Thursday, April 13, 2006

Cliffs and catchers

Awhile ago, while purusing greeting cards in the shops along 4th Ave, I came across one that has stuck with me. It read: "It's easy to fall in love, the hard part is finding someone to catch you." I'm not even sure who said it. It makes me think of falling in love, and its connotations of random, uncontrolled impulses. It makes me think of choice versus intuition. It makes me think of how the feeling of love relates to the actions of lov-ing.

It also makes me think of
J.D. Salinger's notion of catching, in his benchmark novel of lost innocence "Catcher in the Rye." In the main character's most memorable speeech, he states that all he wants to do with his life is be the one who catches the children who fall off the unseen cliffs of innocence, unawares.

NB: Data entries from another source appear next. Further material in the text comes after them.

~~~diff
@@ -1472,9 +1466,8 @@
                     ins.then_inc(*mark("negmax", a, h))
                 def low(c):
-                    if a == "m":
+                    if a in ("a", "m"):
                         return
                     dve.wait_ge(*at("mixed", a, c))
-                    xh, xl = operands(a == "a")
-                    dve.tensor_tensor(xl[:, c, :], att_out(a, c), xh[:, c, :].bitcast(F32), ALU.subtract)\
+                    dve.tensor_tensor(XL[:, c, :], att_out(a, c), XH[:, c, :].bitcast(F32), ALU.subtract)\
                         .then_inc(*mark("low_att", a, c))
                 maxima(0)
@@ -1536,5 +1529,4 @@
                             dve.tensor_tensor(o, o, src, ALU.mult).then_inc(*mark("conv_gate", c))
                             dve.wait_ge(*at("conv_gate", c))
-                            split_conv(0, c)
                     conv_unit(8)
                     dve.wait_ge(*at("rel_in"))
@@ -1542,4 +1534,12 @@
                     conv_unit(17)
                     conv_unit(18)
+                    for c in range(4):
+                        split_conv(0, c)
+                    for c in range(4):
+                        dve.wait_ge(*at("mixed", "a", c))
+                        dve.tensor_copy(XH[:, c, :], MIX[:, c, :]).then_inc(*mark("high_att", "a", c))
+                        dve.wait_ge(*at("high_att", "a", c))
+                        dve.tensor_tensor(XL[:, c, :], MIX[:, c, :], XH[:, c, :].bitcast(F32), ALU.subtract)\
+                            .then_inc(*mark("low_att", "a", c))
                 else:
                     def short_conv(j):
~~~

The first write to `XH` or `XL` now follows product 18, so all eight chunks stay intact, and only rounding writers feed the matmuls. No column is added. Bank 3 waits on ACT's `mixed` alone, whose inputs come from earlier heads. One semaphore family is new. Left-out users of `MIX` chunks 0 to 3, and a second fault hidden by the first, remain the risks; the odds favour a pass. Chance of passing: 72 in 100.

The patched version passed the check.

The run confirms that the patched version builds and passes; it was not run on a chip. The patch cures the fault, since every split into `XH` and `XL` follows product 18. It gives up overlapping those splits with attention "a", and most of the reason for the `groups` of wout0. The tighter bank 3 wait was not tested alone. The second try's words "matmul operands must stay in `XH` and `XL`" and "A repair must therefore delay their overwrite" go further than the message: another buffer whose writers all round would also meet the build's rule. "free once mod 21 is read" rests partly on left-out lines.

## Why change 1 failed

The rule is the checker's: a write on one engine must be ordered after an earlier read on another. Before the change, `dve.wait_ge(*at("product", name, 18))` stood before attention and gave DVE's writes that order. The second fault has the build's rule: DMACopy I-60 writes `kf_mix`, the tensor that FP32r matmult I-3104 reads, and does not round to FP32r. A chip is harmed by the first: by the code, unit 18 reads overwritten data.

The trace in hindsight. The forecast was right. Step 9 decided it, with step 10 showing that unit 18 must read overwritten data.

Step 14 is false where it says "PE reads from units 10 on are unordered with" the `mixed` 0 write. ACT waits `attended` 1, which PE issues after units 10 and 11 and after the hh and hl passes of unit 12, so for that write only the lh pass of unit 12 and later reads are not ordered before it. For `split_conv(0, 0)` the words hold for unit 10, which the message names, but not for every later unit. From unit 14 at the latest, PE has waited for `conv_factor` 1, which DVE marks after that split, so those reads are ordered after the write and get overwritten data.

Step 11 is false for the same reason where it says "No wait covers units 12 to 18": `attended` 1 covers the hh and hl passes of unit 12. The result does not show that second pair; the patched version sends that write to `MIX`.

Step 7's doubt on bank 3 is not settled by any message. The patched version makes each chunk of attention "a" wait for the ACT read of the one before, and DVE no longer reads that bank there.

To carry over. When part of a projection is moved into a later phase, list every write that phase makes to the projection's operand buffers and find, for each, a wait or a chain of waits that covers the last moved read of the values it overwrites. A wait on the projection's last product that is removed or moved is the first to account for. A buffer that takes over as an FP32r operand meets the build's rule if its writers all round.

Maybe in this business of love we are like children, running and running in fields of rye, pushing through the rising stalks to be startled and delighted, to be frightened and tripped up. What if love were not the field at all, or those we met there, but at the bottom of some cliff we never saw, amidst all that enchantment. For so long I thought that love would be what I met in those fields. One who would chase me, and run along with me. One who would make me feel like I owned all that rye. One who would lift me up to see beyond the field to gently curved horizons.

When the cliff came, I realized that maybe love is in the catching.

(And I hope that was the real cliff and not a practice round.)

3 comments:

Anonymous said...

I hope so too!
-A

Anonymous said...

Me too!

Ruth said...

My son always says, "I'm loving you" It's a verb to him. Enjoy the catch.